The male students’ horror at seeing a woman riding a bicycle in Cambridge, or their sniggering nervousness when sitting opposite girls in the library can easily be portrayed as ridiculous and therefore comic. Edmund Wilson as Lloyd is particularly hilarious as he bumbles and attempts to belittle the female students, and the pointless drinking game which the five men play, where singing a sweet ballad is the punishment for losing, is a perfect example of ludicrous behaviour at which the audience cannot help but laugh. Yet there are other scenes in which the male reaction to female students is not comic but disturbing: Rohan Mitta’s performances, both in the opening sequence and as Maudsley, are driven by a contorted misogynist logic which is almost terrifying to watch; Mitta commands the stage both verbally and physically with such chilling power that the audience are captivated, but also shrinking in our seats. Each of these interpretations of the men’s reaction to women, represented by Wilson and Mitta respectively, would be valid approaches to this play, but the combination of both gives the play a lack of continuity. It feels confused, and a little undecided. I think this production could be tightened if the directors and actors agreed on a tone and a desired effect on the audience: and pursued it relentlessly through the whole play.

Giuilia Armiero

Perhaps what this production lacked was a little more polish, something I certainly felt at the end of scenes. The opening sequence was one of my favourites: the abstract, physical theatre-esque, Cabaret-stern-young-women juxtaposition worked brilliantly as the backdrop to Mitta’s speech against women in higher education; the movements were sharp but also flowing, assertive but silent (credit goes to Charis Taplin as Movement Director). I think it worked fantastically as an abstract introduction to the power dynamics between men and women in this institution. But the scene’s force was immediately undercut by a lengthy (and noisy) scene transition which unfortunately distracted the audience’s attention and interrupted the just-established momentum. I would have liked to see a sharper ending and slicker transition here, as at a number of points in the play, to carry through the emotion and momentum which these talented actors have built up during the scene; too many scenes ended on a down-beat, which was a shame to see after so much hard work.

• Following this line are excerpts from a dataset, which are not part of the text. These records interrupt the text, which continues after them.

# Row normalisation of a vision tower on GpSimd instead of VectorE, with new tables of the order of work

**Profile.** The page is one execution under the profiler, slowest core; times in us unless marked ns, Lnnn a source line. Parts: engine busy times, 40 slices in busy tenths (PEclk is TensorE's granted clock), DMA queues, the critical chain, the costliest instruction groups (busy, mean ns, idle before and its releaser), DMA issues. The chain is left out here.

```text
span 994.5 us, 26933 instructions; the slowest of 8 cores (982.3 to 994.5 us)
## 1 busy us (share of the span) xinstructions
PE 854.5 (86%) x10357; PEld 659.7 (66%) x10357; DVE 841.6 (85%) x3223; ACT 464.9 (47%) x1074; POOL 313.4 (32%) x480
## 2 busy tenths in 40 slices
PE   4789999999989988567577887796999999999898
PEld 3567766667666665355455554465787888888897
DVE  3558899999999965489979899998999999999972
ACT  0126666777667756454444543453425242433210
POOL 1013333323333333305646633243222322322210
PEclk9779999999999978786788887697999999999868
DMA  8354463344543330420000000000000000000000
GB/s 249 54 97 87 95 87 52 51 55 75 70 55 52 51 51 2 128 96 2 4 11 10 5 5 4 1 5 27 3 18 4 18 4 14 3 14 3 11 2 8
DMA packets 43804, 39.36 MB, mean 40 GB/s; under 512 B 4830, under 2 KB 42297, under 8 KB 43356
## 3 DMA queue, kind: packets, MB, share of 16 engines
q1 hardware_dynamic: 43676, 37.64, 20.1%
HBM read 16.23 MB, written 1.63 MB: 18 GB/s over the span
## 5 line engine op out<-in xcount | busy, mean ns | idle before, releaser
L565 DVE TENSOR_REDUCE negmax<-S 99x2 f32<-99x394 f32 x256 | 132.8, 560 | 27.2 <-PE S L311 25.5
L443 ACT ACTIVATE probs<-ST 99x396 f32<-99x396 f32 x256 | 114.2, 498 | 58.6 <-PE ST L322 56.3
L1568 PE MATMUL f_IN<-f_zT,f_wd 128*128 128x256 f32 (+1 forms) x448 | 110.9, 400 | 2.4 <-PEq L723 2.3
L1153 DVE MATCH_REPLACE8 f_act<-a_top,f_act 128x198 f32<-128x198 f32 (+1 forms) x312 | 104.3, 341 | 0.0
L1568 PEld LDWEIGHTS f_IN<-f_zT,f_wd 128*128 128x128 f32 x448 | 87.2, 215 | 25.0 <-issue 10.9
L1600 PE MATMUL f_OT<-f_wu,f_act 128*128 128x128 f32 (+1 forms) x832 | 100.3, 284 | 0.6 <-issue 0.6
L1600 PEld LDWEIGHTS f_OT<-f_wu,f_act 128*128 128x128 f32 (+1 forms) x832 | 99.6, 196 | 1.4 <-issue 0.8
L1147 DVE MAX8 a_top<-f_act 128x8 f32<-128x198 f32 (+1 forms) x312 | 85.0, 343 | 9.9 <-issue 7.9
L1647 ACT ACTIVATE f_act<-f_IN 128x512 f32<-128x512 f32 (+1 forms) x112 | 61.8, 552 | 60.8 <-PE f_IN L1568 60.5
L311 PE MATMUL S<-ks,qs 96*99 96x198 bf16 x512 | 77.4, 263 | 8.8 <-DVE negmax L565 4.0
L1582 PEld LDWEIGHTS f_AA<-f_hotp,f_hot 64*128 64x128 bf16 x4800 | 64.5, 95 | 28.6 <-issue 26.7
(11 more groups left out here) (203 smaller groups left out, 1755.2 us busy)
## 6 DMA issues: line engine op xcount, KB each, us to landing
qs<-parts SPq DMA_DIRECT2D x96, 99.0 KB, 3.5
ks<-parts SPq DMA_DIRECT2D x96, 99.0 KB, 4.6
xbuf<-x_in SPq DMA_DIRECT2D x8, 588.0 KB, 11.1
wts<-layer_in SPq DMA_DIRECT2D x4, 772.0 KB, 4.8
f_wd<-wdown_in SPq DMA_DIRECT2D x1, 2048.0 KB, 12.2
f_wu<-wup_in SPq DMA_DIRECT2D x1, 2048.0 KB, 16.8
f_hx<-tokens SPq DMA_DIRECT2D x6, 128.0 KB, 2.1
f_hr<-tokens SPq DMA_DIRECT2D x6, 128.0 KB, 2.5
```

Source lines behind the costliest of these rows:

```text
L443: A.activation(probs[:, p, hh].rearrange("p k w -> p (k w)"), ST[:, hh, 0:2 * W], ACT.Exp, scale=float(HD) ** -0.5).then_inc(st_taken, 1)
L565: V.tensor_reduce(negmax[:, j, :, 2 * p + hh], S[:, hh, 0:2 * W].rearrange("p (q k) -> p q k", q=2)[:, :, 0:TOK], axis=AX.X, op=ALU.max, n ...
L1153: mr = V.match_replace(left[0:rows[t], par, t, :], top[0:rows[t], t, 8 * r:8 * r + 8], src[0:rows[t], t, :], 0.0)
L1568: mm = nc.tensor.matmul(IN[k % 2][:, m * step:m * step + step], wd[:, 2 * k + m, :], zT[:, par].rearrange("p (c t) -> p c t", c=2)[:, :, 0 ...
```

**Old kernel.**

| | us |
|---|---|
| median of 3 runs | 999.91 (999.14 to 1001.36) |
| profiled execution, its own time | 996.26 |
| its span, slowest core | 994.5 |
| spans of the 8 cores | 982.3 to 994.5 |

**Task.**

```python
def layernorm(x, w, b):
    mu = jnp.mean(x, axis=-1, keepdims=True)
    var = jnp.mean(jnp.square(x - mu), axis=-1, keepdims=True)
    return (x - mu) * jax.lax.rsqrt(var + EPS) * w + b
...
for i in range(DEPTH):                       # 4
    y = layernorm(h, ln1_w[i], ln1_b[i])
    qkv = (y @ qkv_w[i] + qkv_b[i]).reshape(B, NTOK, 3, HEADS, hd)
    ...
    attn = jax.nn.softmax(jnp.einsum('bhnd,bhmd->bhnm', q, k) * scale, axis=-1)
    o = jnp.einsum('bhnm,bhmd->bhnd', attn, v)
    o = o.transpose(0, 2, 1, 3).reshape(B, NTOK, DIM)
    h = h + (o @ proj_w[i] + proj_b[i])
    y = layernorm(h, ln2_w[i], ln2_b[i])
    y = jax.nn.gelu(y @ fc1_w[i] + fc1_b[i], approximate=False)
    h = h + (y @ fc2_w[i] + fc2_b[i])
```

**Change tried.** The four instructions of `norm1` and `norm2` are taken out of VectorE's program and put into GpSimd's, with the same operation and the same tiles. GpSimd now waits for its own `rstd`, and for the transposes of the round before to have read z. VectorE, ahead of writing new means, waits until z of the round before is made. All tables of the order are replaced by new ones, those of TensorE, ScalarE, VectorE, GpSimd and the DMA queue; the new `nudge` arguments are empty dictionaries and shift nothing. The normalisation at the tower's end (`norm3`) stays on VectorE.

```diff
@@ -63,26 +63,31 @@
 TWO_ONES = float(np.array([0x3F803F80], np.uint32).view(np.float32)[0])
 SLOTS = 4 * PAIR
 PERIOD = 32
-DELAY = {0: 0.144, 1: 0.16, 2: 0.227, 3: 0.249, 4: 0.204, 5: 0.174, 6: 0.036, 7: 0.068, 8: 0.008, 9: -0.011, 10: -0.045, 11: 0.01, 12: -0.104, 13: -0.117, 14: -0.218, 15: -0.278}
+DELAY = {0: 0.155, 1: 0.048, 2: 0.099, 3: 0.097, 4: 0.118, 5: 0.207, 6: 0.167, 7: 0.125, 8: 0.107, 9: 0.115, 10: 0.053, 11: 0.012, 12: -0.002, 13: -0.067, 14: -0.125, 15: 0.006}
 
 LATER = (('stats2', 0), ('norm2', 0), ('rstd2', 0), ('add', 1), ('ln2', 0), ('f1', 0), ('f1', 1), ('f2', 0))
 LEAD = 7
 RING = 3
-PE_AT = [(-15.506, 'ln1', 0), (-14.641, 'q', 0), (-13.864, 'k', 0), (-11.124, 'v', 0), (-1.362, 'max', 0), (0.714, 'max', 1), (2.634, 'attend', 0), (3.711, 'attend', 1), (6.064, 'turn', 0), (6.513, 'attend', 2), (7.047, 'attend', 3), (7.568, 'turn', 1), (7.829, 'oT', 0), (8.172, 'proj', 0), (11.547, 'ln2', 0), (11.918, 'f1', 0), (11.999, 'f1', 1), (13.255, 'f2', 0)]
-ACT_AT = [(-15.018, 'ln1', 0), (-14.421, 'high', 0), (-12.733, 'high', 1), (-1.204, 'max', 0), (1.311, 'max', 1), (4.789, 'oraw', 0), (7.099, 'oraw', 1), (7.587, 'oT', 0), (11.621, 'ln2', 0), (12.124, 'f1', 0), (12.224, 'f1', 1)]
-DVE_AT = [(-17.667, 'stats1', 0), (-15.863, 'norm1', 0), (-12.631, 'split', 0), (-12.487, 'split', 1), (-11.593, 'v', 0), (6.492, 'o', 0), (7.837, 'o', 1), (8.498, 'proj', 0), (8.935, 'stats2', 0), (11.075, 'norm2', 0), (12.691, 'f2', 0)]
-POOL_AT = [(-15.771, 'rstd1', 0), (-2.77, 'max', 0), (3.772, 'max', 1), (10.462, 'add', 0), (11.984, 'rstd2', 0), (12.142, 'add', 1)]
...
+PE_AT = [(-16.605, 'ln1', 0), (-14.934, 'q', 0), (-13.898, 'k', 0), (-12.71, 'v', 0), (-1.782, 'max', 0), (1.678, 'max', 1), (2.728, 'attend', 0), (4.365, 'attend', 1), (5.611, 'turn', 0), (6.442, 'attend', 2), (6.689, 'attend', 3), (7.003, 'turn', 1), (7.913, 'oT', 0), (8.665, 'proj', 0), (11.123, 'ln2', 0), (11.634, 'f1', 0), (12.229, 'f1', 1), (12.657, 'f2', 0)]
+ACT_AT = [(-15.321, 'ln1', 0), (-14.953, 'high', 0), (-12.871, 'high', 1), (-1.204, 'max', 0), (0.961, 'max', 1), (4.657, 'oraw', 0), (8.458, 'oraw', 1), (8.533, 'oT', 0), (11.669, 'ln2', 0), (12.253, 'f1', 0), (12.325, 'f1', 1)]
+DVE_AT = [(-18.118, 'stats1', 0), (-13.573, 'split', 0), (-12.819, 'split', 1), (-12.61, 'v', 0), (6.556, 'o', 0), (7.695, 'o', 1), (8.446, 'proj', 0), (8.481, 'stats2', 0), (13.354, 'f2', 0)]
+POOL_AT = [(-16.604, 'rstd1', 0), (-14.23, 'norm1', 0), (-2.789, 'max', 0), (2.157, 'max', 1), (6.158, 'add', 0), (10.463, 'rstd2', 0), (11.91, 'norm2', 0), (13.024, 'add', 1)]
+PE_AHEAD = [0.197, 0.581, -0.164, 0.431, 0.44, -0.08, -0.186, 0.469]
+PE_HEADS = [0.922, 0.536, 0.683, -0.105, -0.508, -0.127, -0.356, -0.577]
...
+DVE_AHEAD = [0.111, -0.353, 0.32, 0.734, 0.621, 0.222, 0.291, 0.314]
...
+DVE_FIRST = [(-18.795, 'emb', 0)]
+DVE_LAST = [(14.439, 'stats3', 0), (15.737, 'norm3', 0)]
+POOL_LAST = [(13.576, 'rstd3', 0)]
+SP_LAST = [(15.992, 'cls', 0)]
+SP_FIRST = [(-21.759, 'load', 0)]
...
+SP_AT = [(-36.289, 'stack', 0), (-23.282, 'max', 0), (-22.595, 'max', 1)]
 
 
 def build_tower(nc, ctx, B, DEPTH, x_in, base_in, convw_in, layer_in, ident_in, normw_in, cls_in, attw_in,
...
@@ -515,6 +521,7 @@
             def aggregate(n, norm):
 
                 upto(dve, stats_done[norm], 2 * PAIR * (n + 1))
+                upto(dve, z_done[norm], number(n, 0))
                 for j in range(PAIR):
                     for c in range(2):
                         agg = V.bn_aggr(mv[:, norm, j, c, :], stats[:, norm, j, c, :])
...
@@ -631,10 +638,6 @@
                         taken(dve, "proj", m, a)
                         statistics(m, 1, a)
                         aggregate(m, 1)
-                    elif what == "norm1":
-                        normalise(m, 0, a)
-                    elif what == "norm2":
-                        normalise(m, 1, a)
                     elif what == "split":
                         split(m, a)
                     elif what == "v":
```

It falls in a space between comedy and chilling realism which leaves the audience wondering exactly how to react.

Speaking of talented actors, praise is due to Maya McFarlane (Tess) and Emily Rose James (Celia) in particular for their performance of the scene in the orchard, where Tess is writing love poetry instead of revising for her exams. Their conversation is dynamic, virtuoso, negotiating pacier and more subdued exchanges; between them they manage pretty perfectly the tonal shifts and the rising conflict until Celia drops off into pleading: "Don’t throw this away, Tess. Not when it’s only just started". McFarlane, James and Lydia Makrides (Carolyn), alongside William Hu (as Radleigh) and Jasper Cresdee-Hyde (as Mr Peck) are wonderful in the examination scene, running through complex physics with impressive fluency and endearing confidence and maintaining the scene’s pace so that the audience can hardly pause for breath before the emotional ending.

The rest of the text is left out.